(Dataset entries)
== Segment start ==

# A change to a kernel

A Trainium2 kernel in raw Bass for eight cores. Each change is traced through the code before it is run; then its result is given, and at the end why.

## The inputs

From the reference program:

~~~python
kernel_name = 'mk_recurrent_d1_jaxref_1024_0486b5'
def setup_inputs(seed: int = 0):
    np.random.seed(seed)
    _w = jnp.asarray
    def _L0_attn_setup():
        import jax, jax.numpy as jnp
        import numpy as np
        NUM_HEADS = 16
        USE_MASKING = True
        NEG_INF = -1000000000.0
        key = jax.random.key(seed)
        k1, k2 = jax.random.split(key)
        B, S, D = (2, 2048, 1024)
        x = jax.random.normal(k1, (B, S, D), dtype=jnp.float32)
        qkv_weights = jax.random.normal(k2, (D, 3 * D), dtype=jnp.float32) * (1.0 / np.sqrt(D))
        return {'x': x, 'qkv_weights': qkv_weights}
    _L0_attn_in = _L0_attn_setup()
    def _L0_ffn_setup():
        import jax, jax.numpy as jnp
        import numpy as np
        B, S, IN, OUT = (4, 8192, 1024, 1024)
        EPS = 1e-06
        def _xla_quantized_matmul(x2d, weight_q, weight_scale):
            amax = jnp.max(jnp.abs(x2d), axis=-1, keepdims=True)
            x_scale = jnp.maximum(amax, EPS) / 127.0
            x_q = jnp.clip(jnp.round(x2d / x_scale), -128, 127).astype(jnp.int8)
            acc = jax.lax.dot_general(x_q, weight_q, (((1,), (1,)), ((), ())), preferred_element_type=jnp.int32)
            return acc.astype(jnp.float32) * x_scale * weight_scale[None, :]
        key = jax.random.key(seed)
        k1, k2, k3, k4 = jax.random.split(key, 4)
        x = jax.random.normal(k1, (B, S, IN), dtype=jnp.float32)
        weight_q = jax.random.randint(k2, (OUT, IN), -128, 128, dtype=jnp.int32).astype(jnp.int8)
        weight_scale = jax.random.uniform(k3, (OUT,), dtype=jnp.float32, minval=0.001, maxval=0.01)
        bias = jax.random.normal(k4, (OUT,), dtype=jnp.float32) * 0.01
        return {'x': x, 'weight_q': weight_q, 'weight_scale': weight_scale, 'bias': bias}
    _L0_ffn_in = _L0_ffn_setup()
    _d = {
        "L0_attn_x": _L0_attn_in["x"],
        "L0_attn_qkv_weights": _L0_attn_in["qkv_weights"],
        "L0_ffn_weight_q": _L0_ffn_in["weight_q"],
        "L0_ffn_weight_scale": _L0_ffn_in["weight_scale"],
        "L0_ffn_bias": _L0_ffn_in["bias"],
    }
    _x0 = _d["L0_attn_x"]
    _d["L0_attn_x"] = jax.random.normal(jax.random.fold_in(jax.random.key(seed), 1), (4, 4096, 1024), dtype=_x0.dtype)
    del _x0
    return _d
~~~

== Segment end ==

_What is expected:_
Could I ask you to return the records exactly and in full?

_Task solution:_
# A change to a kernel

A Trainium2 kernel in raw Bass for eight cores. Each change is traced through the code before it is run; then its result is given, and at the end why.

## The inputs

From the reference program:

~~~python
kernel_name = 'mk_recurrent_d1_jaxref_1024_0486b5'
def setup_inputs(seed: int = 0):
    np.random.seed(seed)
    _w = jnp.asarray
    def _L0_attn_setup():
        import jax, jax.numpy as jnp
        import numpy as np
        NUM_HEADS = 16
        USE_MASKING = True
        NEG_INF = -1000000000.0
        key = jax.random.key(seed)
        k1, k2 = jax.random.split(key)
        B, S, D = (2, 2048, 1024)
        x = jax.random.normal(k1, (B, S, D), dtype=jnp.float32)
        qkv_weights = jax.random.normal(k2, (D, 3 * D), dtype=jnp.float32) * (1.0 / np.sqrt(D))
        return {'x': x, 'qkv_weights': qkv_weights}
    _L0_attn_in = _L0_attn_setup()
    def _L0_ffn_setup():
        import jax, jax.numpy as jnp
        import numpy as np
        B, S, IN, OUT = (4, 8192, 1024, 1024)
        EPS = 1e-06
        def _xla_quantized_matmul(x2d, weight_q, weight_scale):
            amax = jnp.max(jnp.abs(x2d), axis=-1, keepdims=True)
            x_scale = jnp.maximum(amax, EPS) / 127.0
            x_q = jnp.clip(jnp.round(x2d / x_scale), -128, 127).astype(jnp.int8)
            acc = jax.lax.dot_general(x_q, weight_q, (((1,), (1,)), ((), ())), preferred_element_type=jnp.int32)
            return acc.astype(jnp.float32) * x_scale * weight_scale[None, :]
        key = jax.random.key(seed)
        k1, k2, k3, k4 = jax.random.split(key, 4)
        x = jax.random.normal(k1, (B, S, IN), dtype=jnp.float32)
        weight_q = jax.random.randint(k2, (OUT, IN), -128, 128, dtype=jnp.int32).astype(jnp.int8)
        weight_scale = jax.random.uniform(k3, (OUT,), dtype=jnp.float32, minval=0.001, maxval=0.01)
        bias = jax.random.normal(k4, (OUT,), dtype=jnp.float32) * 0.01
        return {'x': x, 'weight_q': weight_q, 'weight_scale': weight_scale, 'bias': bias}
    _L0_ffn_in = _L0_ffn_setup()
    _d = {
        "L0_attn_x": _L0_attn_in["x"],
        "L0_attn_qkv_weights": _L0_attn_in["qkv_weights"],
        "L0_ffn_weight_q": _L0_ffn_in["weight_q"],
        "L0_ffn_weight_scale": _L0_ffn_in["weight_scale"],
        "L0_ffn_bias": _L0_ffn_in["bias"],
    }
    _x0 = _d["L0_attn_x"]
    _d["L0_attn_x"] = jax.random.normal(jax.random.fold_in(jax.random.key(seed), 1), (4, 4096, 1024), dtype=_x0.dtype)
    del _x0
    return _d
~~~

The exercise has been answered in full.